Peatlands across the world are an essential ally when it comes to climate protection, acting as a carbon sink and stabilising our global climate. They are powerful nature-based solutions providing multiple ecosystem services: as biodiversity hotspots, for water regulation, as flood and drought prevention and as lifelines for local communities. However, peatlands around the world are being lost at an alarming rate – through clearing, deforestation, slash-and-burn agriculture, oil extraction, mining, and drainage.
Unfortunately, the solutions offered to protect and restore peatlands remain inadequate. Worldwide and until 2050, around 2 Mio. hectares of drained peatlands will have to be rewetted annually to meet the Paris Agreement’s targets. A transformative shift is therefore necessary. Decision-makers urgently need to make decisive and concrete commitments to this change.

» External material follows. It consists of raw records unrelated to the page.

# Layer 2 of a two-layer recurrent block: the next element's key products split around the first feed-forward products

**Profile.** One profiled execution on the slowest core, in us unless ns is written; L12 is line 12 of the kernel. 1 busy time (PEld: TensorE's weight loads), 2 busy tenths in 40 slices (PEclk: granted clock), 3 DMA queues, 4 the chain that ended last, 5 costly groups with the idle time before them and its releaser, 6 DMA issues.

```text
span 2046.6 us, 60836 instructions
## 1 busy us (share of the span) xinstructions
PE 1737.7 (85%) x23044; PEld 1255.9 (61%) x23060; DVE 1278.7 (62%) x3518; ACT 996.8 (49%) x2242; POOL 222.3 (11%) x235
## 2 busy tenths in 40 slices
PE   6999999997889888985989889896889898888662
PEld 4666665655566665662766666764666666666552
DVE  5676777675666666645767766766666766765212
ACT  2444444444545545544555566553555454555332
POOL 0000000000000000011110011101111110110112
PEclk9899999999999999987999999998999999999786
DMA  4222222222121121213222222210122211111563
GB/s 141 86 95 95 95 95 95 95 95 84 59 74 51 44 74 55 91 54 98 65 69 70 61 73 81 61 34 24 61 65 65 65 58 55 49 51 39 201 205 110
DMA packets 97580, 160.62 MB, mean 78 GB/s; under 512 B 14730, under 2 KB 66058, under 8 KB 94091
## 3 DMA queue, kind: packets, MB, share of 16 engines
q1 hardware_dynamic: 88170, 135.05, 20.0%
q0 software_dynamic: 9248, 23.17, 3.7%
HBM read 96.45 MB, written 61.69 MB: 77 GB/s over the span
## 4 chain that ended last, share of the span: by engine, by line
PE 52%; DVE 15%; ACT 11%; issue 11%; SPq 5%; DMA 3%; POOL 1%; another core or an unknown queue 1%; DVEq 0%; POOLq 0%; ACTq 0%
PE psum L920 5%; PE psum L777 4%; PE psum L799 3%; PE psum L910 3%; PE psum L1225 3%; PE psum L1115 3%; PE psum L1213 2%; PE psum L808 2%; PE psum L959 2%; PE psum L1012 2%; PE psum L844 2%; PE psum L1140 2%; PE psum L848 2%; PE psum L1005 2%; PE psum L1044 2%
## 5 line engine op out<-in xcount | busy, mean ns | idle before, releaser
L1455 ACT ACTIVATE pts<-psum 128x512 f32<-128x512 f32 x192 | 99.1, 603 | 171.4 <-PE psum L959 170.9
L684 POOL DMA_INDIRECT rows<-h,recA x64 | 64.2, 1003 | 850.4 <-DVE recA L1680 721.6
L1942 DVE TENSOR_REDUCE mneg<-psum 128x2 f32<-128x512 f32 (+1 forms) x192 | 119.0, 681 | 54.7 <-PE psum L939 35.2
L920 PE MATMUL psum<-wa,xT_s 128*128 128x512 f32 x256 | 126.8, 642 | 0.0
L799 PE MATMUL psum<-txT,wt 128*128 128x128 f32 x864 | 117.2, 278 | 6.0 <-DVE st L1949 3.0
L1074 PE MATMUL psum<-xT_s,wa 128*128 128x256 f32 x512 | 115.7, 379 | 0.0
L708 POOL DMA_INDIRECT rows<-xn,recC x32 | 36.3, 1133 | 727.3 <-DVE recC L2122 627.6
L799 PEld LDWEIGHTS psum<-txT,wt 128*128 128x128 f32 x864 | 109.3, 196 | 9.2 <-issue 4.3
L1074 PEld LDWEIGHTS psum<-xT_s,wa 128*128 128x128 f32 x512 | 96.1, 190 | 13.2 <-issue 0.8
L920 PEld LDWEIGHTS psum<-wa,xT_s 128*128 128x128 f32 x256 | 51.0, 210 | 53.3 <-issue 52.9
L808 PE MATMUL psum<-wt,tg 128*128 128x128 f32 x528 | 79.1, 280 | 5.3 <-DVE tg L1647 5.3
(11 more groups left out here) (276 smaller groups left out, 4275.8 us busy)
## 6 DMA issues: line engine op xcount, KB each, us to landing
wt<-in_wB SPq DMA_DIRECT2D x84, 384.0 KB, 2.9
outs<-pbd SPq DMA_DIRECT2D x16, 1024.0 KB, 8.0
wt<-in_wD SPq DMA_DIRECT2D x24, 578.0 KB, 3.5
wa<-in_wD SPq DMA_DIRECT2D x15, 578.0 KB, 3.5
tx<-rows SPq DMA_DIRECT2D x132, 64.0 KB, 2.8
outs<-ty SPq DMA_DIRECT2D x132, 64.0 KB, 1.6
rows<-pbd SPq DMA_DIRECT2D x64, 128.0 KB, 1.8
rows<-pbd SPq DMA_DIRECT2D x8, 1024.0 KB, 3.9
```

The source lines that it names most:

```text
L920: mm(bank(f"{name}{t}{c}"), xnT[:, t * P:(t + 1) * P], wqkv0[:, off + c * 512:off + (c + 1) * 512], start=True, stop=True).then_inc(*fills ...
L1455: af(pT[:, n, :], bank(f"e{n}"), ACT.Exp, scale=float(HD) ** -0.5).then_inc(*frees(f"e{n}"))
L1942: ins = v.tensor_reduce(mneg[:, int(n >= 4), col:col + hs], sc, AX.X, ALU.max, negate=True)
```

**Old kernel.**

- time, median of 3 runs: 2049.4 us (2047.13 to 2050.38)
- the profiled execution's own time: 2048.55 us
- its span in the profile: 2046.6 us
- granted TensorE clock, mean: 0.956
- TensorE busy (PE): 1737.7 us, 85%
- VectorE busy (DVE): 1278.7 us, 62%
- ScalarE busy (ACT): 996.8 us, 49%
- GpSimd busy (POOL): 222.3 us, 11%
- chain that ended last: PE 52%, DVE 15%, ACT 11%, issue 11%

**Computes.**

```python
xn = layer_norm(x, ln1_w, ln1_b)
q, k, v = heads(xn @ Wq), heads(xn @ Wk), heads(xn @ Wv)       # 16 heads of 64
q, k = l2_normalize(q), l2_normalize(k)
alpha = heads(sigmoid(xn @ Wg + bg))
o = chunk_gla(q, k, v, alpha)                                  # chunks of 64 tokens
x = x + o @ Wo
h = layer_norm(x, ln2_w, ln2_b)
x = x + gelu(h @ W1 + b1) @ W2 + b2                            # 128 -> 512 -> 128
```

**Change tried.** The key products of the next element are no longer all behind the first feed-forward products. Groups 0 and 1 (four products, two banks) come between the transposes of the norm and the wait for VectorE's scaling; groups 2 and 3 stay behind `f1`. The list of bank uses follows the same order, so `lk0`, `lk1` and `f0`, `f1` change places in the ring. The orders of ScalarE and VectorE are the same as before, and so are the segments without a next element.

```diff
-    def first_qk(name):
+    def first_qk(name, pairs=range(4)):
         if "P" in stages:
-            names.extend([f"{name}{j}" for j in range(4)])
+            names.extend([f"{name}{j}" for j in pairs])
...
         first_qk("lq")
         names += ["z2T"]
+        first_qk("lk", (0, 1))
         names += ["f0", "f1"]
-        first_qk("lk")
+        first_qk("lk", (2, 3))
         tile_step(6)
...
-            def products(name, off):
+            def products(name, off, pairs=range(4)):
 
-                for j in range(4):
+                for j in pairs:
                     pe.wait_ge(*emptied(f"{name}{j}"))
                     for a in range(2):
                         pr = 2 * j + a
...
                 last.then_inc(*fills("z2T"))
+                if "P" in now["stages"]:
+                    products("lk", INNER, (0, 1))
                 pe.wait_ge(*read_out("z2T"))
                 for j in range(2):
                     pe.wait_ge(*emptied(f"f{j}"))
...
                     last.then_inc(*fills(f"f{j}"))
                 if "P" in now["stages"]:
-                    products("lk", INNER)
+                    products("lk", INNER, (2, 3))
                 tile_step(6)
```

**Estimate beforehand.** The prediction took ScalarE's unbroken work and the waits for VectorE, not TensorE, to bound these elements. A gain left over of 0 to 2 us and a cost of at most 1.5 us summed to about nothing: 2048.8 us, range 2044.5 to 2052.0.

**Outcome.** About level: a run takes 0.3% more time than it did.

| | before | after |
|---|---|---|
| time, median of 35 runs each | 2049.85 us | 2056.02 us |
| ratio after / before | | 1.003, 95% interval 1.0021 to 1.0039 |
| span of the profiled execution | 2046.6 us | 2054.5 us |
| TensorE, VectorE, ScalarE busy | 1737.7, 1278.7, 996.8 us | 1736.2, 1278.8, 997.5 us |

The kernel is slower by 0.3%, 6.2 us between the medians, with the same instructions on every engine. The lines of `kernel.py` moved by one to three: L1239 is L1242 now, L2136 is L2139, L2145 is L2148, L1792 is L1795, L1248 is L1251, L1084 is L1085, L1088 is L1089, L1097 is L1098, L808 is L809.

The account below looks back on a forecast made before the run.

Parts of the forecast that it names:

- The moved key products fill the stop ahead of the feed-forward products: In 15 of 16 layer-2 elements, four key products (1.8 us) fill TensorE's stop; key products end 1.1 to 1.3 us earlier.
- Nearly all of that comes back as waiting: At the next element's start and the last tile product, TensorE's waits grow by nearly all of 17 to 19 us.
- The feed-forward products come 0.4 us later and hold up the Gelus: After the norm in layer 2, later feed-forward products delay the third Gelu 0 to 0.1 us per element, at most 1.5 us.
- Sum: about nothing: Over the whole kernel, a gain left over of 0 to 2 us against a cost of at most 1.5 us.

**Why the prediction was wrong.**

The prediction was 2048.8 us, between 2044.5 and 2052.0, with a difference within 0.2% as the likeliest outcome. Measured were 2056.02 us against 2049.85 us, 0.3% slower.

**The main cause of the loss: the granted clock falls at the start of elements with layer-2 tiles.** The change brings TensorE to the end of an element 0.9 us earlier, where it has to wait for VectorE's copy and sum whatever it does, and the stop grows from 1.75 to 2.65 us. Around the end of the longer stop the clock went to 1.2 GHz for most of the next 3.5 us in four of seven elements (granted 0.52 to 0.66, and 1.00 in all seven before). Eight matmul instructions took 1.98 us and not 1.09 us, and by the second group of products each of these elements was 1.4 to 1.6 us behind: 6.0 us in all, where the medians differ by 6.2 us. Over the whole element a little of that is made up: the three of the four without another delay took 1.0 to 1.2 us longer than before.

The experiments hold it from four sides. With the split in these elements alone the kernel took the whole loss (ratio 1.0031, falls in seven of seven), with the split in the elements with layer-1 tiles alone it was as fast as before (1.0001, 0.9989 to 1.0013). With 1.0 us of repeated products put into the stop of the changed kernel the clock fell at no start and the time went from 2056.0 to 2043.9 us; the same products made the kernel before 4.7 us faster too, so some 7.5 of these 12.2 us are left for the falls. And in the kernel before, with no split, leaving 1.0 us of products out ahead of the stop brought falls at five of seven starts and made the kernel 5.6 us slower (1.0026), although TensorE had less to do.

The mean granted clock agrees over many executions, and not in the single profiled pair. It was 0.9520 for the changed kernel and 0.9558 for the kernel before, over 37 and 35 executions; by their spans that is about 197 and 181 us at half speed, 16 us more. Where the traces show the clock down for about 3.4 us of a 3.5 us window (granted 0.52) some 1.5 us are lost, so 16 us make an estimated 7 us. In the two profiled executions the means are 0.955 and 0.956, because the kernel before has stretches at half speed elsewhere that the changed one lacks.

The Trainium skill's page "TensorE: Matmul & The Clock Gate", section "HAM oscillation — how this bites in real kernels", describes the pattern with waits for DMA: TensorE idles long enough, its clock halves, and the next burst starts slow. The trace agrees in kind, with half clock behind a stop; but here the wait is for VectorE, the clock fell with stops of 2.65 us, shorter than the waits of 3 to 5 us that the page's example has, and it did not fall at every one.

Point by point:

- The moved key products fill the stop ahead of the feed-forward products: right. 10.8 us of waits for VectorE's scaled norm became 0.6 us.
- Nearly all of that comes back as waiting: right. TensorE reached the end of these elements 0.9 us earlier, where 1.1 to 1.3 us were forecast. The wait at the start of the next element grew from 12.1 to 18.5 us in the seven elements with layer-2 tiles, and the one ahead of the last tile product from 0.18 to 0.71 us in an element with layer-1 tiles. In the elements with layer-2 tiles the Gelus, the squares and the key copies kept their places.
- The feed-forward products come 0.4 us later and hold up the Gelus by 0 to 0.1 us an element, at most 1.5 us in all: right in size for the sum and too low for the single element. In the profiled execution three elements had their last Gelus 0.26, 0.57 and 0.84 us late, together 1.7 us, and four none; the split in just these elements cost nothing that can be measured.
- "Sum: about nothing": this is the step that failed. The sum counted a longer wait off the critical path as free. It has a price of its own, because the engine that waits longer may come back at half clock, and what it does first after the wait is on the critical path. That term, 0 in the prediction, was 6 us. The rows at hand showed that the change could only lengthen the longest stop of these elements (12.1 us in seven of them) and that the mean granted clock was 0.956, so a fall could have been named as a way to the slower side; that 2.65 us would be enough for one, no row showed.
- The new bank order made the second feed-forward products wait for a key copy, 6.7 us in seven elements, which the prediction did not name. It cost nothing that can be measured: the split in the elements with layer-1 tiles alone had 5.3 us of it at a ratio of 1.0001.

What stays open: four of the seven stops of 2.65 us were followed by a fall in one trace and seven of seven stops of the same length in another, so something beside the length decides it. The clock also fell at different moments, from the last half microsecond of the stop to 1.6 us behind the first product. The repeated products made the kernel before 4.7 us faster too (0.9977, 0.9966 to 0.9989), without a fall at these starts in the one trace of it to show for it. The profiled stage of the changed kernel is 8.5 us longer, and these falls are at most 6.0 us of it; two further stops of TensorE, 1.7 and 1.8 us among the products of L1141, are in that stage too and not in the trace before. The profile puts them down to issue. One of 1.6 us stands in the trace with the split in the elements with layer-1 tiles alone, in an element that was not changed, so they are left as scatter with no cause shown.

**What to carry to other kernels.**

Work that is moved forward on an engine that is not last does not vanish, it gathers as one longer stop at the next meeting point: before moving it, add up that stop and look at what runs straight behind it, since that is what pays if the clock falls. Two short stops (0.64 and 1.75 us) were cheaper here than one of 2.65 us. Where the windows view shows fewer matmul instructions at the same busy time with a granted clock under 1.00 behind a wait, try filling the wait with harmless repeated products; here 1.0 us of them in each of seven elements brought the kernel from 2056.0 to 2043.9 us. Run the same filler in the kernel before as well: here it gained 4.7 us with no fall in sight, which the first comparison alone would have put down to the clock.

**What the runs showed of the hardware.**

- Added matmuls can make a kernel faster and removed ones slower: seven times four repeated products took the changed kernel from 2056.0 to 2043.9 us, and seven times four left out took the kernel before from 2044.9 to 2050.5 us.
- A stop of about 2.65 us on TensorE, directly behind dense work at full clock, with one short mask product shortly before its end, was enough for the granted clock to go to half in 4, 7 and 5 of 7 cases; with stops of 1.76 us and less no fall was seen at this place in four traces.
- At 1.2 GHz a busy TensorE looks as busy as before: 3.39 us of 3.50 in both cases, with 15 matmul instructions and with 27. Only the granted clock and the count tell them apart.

The Peatland Atlas 2023 highlights background information from different regions and provides options on how decision-makers and society can act now. The publication by the Michael Succow Foundation, partner in the Greifswald Mire Centre, BUND, Friends of the Earth Germany and the Heinrich Böll Foundation is going to contribute to a broad social debate on challenges and potentials of peatland conservation, restoration, and sustainable use in Europe and globally.
What are the drivers of worldwide peatland losses? What are drained peatlands used for? What are the local and global impacts of peatland destruction? What policy measures are necessary to protect peatlands? These are the questions we will discuss with our guests from science, politics, and civil society.